I think that probably any small rattling Hot shot would work and they are kind of fun to pull.

Dave
 
They slime up super fast in warmer water. Even just a day or two, and they're not edible by myself or anyone in my neighborhood. Even after extreme smoking and taking the skin off, etc. The chum hold up the best compared to the coho and chinook that come in, seriously LOL.

They develop a certain enzyme or something that the vast, vast majority of people who eat salmon can't taste. If you live at the mouth of a busy salmon stream, you get a taste for this chemical and can never untaste it. It's not even that the chemical or chemicals taste bad, they just cause this gag and vomit reflex.

I think another major factor is smelling rotten salmon carcasses for months. That chemical we can sense might be in high abundance in rotting salmon and incorporates that into the smell reaction. My body thinks it is eating rotten food if there is even the smallest hint of that chemical in the meat.

Thus profuse vomiting. 🤮
First world problem.
 
Personally I think you are way over thinking this.
I won't argue on the table quality of those fish as I am not eating them, but I will never be convinced that the smell of human is putting staging coho "off the bite". Still, seems like a pretty simple solution to that problem if you truly believe that to be the case......wear waders?

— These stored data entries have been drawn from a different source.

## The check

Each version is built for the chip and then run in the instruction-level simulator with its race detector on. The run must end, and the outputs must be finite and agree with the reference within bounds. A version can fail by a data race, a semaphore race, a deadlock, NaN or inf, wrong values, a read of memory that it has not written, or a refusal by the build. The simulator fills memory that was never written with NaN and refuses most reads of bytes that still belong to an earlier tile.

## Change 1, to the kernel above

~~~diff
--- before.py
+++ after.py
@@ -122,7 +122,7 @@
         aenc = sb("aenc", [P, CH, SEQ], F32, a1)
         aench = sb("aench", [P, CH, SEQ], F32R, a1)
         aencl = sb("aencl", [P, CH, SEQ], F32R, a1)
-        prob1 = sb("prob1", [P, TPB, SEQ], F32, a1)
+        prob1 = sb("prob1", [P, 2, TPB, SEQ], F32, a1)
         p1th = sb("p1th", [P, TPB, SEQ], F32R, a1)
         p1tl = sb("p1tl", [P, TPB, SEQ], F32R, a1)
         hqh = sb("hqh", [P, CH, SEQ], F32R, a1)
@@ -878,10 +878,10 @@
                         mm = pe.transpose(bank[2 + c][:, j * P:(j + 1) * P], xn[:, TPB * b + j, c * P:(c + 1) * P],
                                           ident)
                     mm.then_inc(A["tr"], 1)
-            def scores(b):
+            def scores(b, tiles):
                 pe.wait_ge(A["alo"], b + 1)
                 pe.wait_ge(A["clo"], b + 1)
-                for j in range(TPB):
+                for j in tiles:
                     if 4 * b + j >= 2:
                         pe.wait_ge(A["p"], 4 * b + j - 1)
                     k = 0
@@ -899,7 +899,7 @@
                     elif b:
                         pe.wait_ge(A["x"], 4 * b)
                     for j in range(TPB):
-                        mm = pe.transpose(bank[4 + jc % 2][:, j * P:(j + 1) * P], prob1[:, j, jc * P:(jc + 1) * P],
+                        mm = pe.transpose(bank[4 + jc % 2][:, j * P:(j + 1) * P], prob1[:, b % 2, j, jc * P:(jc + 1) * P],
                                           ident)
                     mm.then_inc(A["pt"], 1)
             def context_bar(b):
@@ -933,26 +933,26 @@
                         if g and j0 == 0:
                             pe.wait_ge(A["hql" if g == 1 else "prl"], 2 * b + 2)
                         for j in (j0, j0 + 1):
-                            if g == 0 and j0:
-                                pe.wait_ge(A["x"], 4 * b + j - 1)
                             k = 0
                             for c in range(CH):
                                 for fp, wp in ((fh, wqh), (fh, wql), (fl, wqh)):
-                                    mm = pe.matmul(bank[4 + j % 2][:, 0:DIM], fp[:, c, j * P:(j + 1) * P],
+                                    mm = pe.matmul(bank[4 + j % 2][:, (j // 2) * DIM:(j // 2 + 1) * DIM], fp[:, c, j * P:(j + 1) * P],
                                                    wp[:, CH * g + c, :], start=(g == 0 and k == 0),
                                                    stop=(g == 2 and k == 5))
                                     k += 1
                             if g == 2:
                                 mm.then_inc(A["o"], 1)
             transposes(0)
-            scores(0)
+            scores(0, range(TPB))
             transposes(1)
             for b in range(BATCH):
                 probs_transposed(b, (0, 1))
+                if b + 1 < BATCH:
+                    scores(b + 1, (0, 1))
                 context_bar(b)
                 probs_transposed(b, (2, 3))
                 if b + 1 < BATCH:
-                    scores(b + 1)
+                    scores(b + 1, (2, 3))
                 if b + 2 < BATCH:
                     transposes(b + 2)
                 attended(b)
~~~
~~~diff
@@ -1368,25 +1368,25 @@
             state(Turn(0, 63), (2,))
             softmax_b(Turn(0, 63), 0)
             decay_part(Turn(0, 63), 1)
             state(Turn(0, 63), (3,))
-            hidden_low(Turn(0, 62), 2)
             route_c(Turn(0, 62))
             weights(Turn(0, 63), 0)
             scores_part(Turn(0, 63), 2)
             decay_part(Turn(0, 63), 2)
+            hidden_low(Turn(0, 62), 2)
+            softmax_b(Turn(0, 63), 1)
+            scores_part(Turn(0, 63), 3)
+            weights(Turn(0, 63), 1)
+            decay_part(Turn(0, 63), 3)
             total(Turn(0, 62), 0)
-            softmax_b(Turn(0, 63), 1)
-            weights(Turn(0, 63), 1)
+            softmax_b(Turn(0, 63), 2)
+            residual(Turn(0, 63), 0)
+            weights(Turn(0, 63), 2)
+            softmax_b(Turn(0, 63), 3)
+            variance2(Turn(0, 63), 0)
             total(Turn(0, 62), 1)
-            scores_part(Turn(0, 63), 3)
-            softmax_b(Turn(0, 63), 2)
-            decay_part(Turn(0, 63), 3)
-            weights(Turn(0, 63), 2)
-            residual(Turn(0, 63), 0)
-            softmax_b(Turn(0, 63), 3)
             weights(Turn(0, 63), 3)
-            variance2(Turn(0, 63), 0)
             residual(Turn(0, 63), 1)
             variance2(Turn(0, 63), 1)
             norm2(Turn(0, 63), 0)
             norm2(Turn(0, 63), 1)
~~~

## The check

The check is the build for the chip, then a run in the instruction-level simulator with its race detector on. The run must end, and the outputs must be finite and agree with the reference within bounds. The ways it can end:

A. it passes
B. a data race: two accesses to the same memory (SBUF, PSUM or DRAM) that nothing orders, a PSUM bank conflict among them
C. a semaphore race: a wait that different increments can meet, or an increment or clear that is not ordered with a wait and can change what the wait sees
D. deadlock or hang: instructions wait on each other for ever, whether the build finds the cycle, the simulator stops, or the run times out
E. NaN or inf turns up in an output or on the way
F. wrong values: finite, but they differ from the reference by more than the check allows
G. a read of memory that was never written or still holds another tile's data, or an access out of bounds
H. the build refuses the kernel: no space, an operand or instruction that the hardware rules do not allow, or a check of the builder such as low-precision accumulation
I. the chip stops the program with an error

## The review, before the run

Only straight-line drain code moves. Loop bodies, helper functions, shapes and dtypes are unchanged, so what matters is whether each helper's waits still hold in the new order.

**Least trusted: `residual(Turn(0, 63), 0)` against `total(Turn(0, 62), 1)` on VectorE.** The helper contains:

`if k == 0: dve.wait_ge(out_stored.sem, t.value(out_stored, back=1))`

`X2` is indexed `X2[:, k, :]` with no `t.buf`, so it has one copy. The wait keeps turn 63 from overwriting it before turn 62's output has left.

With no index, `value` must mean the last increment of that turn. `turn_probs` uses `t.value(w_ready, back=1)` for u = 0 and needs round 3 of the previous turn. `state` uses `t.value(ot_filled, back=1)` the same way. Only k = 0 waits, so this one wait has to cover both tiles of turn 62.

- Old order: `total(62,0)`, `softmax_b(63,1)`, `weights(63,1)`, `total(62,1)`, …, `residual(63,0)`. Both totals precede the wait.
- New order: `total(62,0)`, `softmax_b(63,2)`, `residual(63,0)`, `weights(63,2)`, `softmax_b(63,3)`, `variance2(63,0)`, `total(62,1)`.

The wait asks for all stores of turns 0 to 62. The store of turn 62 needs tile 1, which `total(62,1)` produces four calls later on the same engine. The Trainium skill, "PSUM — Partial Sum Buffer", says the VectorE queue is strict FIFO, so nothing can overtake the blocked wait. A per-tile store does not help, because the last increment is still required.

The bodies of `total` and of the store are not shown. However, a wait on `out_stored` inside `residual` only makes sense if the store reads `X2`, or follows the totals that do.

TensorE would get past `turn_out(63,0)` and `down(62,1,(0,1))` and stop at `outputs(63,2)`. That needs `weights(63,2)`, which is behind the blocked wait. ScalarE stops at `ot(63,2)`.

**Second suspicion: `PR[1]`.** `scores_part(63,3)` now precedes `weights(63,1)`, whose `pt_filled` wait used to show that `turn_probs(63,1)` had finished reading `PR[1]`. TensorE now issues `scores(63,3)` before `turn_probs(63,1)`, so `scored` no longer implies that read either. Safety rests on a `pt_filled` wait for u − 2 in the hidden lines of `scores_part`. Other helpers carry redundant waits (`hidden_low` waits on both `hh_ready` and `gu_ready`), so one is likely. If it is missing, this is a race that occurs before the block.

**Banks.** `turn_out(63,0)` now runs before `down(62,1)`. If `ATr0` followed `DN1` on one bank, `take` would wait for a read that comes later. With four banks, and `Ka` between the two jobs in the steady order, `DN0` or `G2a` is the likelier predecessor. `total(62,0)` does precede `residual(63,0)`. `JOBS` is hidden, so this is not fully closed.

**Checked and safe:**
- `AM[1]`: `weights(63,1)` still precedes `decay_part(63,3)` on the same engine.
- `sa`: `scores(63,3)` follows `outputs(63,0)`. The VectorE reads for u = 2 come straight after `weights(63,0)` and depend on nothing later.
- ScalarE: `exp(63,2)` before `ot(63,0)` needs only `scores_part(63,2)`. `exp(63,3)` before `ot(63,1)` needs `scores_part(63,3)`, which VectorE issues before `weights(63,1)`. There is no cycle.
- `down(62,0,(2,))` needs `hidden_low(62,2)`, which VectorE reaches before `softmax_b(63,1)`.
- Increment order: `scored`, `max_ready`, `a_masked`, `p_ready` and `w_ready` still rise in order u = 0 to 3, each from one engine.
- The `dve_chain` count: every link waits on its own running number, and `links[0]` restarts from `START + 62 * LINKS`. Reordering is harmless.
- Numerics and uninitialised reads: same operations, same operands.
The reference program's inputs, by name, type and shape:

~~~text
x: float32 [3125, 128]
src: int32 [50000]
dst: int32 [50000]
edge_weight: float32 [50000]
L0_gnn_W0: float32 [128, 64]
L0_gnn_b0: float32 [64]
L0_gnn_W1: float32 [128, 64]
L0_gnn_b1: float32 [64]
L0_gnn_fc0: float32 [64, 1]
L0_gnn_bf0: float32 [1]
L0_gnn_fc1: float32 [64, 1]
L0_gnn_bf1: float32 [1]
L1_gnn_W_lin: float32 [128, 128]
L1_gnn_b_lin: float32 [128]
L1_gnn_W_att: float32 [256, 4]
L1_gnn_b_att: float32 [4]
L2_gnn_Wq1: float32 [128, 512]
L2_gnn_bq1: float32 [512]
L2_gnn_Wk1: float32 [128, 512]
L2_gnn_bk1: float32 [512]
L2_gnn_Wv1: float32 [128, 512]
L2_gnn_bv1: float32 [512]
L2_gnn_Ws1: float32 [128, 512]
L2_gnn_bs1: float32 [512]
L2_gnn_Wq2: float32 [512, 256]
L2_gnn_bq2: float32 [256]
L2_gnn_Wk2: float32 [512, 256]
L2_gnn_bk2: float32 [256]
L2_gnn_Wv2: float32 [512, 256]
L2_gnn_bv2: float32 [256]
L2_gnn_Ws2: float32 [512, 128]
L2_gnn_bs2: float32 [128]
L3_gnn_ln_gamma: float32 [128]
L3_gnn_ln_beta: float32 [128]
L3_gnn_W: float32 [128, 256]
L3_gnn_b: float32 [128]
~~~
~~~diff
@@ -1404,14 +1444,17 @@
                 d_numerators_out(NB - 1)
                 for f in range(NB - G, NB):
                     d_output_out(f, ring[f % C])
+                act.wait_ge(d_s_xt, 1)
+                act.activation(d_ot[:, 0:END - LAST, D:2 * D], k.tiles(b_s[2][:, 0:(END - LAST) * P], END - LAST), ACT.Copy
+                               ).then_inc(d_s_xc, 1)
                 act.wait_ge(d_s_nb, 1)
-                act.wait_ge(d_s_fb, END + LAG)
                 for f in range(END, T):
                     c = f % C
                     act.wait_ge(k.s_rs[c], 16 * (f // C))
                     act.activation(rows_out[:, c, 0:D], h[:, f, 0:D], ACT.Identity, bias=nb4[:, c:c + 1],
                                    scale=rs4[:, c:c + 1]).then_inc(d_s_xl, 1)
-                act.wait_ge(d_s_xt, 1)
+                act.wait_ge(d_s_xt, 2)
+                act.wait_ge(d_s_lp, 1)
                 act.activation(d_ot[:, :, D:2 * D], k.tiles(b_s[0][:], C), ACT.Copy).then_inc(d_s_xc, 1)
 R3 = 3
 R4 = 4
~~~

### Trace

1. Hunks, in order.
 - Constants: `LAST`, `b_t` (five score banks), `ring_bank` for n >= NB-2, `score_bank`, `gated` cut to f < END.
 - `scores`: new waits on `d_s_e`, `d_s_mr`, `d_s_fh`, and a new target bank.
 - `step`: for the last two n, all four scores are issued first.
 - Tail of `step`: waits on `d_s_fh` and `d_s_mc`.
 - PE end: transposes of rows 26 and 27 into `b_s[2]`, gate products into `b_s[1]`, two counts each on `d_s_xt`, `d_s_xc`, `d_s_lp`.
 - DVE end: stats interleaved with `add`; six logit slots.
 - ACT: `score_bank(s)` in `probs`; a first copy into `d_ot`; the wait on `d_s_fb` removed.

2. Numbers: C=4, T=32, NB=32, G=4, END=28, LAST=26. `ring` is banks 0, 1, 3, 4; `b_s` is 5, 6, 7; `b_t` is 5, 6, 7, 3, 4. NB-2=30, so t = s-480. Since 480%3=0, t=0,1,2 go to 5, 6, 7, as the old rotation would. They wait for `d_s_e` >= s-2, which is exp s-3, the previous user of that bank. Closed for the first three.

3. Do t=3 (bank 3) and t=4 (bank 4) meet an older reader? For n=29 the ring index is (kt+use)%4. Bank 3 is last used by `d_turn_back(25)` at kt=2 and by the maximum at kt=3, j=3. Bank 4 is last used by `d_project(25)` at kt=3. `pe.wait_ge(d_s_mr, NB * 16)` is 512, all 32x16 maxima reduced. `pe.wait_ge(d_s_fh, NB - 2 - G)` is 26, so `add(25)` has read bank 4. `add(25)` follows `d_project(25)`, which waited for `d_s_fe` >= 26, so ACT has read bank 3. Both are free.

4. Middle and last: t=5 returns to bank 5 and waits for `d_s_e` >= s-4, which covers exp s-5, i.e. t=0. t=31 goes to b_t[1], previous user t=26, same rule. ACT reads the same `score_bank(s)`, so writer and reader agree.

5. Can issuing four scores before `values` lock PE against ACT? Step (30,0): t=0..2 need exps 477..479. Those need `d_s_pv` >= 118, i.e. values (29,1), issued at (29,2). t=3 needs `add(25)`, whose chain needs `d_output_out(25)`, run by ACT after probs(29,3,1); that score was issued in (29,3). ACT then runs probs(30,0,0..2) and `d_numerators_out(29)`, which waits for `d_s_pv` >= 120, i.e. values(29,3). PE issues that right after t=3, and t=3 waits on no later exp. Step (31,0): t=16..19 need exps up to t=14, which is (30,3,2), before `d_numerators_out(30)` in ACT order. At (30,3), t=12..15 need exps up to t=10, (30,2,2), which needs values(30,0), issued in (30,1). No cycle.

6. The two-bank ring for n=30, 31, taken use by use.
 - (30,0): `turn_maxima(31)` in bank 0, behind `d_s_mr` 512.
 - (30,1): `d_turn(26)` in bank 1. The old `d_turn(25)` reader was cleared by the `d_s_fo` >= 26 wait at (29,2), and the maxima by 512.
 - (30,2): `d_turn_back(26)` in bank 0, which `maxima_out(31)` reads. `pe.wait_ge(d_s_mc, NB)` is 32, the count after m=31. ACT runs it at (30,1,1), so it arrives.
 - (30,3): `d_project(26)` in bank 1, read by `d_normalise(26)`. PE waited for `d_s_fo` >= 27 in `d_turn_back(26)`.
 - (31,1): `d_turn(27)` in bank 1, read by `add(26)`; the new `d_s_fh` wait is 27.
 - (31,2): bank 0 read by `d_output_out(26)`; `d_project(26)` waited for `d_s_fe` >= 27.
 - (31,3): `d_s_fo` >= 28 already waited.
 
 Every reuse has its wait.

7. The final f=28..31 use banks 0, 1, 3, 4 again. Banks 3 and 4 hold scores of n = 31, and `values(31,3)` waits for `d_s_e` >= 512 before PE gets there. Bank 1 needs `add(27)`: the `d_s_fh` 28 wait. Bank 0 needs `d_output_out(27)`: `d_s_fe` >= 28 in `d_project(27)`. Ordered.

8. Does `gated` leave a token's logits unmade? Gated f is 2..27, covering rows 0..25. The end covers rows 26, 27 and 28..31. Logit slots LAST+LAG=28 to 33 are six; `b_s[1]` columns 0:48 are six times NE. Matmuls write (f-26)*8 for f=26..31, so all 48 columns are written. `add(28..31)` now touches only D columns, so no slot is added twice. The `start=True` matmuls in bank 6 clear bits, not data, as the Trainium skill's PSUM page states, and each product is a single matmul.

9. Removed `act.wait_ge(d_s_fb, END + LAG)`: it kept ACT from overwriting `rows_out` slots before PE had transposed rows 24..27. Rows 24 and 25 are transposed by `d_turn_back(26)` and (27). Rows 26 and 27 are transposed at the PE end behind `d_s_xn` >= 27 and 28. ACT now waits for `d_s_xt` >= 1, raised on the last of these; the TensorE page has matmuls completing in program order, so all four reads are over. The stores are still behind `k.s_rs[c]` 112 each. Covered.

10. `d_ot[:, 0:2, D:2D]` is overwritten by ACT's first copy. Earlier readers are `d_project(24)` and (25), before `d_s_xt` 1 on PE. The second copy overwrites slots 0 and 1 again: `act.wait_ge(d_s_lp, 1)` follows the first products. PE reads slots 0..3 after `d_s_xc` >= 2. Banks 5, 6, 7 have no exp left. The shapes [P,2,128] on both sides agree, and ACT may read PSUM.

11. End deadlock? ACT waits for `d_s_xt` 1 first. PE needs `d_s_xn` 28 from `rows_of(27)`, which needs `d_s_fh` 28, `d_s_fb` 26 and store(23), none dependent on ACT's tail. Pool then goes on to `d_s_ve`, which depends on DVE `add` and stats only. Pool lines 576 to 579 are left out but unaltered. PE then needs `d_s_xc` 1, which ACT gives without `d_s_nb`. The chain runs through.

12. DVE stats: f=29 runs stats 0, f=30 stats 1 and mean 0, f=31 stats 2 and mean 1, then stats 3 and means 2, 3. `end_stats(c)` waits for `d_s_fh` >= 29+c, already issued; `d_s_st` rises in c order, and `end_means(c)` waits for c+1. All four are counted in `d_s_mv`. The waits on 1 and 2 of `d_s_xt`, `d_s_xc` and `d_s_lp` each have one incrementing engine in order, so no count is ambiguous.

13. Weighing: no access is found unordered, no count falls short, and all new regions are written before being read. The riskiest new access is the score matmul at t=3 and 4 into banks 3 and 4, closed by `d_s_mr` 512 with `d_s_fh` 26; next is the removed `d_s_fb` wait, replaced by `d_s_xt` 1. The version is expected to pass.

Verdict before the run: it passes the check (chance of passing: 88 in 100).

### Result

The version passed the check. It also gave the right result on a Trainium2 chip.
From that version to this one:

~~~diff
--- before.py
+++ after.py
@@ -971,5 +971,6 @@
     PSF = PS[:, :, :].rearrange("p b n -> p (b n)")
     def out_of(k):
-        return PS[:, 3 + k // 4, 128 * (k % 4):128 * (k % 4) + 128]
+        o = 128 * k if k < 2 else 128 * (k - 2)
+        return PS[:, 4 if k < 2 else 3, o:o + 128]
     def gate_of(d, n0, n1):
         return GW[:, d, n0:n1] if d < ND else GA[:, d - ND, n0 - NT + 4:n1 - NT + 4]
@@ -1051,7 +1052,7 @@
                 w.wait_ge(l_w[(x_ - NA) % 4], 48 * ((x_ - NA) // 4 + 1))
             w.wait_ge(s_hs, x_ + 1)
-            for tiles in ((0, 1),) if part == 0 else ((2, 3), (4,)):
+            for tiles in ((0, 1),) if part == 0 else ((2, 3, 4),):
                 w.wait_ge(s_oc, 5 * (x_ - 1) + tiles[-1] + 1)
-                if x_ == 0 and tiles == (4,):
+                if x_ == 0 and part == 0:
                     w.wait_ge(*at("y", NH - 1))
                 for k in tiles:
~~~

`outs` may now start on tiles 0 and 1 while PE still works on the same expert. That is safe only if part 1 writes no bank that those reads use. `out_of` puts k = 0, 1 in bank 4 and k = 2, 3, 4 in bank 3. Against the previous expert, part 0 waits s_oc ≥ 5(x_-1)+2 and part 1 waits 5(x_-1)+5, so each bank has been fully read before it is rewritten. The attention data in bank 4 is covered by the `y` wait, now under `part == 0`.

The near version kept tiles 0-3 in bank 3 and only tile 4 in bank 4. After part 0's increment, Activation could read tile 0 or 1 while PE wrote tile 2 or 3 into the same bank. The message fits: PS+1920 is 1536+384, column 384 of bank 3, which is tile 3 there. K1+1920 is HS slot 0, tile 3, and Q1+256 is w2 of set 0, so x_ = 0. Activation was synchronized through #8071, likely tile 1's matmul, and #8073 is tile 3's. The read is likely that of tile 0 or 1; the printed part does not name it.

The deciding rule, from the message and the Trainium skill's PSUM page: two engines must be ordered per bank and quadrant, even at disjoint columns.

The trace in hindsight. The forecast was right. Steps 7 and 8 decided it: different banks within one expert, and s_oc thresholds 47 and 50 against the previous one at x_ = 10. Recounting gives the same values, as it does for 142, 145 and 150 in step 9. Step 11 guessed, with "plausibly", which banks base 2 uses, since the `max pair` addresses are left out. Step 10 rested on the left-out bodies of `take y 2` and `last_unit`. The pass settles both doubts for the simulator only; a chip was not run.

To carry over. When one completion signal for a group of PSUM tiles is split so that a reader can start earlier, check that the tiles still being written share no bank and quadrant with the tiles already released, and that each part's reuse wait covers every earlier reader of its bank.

Staging fish are assholes. Staging fish are not traveling, feeding fish. They are preparing to spawn. Feeding heavily is just not part of the equation. Can they be caught? Sure, at times. But far more often than not they will laugh at anything you throw at them, whether or not they smell your Dove fresh skin.

And for the record I definitely grew up using "periwinkles" as bait. Lots of great memories there. I'm doubtful any sort of biological memory from their stream time is going to be the magic trick to get non feeding fish to get aggressive, but can't hurt to try.